Stored data entries:

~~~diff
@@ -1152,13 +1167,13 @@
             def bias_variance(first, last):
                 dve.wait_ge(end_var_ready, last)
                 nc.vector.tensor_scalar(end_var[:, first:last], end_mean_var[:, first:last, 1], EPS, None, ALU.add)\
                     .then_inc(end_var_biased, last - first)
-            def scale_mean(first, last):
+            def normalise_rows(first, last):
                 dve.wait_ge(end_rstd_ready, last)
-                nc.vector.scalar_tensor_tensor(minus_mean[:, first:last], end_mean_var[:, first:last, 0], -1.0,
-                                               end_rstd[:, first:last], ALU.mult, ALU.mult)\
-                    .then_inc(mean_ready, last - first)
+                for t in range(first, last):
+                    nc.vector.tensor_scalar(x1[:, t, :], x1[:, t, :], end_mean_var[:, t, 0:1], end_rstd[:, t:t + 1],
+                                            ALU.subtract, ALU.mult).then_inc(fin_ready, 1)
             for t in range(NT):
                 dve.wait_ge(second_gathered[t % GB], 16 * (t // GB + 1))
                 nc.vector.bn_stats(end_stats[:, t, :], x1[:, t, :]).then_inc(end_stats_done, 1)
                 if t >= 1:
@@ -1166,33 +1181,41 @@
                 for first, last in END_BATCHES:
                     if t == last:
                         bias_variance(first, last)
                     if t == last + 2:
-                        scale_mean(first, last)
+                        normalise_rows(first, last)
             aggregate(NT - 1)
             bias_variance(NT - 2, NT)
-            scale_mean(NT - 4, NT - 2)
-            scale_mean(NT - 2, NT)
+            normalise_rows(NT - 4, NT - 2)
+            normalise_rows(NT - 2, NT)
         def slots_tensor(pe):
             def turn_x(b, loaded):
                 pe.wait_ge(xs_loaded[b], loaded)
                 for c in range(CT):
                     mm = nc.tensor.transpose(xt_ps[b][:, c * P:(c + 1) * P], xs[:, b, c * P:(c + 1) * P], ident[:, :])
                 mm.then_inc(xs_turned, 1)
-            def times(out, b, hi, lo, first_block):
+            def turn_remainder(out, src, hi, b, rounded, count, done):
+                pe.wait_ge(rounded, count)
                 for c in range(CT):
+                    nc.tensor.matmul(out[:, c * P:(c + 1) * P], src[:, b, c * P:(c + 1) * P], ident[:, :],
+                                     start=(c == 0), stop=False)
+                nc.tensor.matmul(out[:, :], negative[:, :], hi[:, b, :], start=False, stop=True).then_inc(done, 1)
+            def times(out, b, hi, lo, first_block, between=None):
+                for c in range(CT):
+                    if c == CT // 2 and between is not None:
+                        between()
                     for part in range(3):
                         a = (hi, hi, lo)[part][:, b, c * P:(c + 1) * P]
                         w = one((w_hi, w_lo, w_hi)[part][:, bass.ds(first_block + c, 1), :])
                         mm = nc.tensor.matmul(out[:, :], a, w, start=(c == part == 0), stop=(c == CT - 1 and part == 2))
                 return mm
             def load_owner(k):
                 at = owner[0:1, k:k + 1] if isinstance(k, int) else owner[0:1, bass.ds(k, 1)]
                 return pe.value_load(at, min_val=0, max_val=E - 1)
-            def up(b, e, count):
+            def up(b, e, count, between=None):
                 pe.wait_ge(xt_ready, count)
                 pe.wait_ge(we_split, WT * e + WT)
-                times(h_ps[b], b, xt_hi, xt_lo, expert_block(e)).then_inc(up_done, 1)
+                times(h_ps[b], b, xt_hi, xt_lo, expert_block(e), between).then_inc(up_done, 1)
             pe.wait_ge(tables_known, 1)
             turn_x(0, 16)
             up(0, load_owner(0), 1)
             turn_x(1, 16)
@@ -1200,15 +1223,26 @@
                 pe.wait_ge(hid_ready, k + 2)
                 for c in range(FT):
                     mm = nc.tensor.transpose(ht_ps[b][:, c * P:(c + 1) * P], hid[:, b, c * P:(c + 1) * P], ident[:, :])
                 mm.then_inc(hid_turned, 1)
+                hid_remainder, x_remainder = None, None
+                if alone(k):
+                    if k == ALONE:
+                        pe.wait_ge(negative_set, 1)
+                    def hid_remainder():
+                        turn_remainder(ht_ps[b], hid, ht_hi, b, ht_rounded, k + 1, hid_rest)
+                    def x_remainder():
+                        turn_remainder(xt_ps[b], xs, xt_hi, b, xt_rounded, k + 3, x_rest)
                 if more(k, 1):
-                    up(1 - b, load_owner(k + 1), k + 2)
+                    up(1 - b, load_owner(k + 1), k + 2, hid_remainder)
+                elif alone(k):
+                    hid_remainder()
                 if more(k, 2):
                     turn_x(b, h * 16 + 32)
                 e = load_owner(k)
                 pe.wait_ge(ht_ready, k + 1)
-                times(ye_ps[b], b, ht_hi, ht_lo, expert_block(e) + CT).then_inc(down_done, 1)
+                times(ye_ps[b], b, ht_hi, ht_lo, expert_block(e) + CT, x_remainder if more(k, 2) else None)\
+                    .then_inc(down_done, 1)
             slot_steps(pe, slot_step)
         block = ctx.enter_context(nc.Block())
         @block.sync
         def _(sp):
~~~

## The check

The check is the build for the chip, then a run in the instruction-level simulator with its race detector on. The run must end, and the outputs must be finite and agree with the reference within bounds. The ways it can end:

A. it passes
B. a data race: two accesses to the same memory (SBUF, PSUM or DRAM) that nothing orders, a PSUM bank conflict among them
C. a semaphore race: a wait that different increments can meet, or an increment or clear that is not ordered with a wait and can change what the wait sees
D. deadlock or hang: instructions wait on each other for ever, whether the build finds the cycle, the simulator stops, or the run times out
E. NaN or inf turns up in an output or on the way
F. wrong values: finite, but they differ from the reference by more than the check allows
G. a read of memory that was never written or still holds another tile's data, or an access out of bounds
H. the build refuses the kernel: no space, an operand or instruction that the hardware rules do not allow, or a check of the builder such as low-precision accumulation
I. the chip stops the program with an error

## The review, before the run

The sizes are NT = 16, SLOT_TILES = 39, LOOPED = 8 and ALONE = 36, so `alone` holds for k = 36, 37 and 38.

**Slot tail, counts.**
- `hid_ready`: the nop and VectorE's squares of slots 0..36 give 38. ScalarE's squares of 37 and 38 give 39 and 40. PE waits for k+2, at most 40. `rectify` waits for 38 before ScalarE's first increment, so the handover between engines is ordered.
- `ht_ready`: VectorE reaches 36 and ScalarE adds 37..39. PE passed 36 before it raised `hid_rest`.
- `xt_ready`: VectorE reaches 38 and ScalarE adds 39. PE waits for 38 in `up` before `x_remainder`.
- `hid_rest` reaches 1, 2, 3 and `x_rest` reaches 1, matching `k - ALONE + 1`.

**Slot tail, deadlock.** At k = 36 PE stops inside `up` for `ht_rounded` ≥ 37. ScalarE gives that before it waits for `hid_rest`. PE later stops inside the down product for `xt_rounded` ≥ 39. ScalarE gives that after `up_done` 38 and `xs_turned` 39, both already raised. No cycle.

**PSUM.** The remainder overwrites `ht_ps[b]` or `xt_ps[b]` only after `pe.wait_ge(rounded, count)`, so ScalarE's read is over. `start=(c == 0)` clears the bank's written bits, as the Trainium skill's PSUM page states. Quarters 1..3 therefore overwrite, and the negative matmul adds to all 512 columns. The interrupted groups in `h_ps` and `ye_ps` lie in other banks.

**Work required**
Take the lines above from the one containing "D. deadlock or" to the one containing "raised. No cycle." and retype them exactly, both ends included, with nothing added.

**Your solution**
D. deadlock or hang: instructions wait on each other for ever, whether the build finds the cycle, the simulator stops, or the run times out
E. NaN or inf turns up in an output or on the way
F. wrong values: finite, but they differ from the reference by more than the check allows
G. a read of memory that was never written or still holds another tile's data, or an access out of bounds
H. the build refuses the kernel: no space, an operand or instruction that the hardware rules do not allow, or a check of the builder such as low-precision accumulation
I. the chip stops the program with an error

## The review, before the run

The sizes are NT = 16, SLOT_TILES = 39, LOOPED = 8 and ALONE = 36, so `alone` holds for k = 36, 37 and 38.

**Slot tail, counts.**
- `hid_ready`: the nop and VectorE's squares of slots 0..36 give 38. ScalarE's squares of 37 and 38 give 39 and 40. PE waits for k+2, at most 40. `rectify` waits for 38 before ScalarE's first increment, so the handover between engines is ordered.
- `ht_ready`: VectorE reaches 36 and ScalarE adds 37..39. PE passed 36 before it raised `hid_rest`.
- `xt_ready`: VectorE reaches 38 and ScalarE adds 39. PE waits for 38 in `up` before `x_remainder`.
- `hid_rest` reaches 1, 2, 3 and `x_rest` reaches 1, matching `k - ALONE + 1`.

**Slot tail, deadlock.** At k = 36 PE stops inside `up` for `ht_rounded` ≥ 37. ScalarE gives that before it waits for `hid_rest`. PE later stops inside the down product for `xt_rounded` ≥ 39. ScalarE gives that after `up_done` 38 and `xs_turned` 39, both already raised. No cycle.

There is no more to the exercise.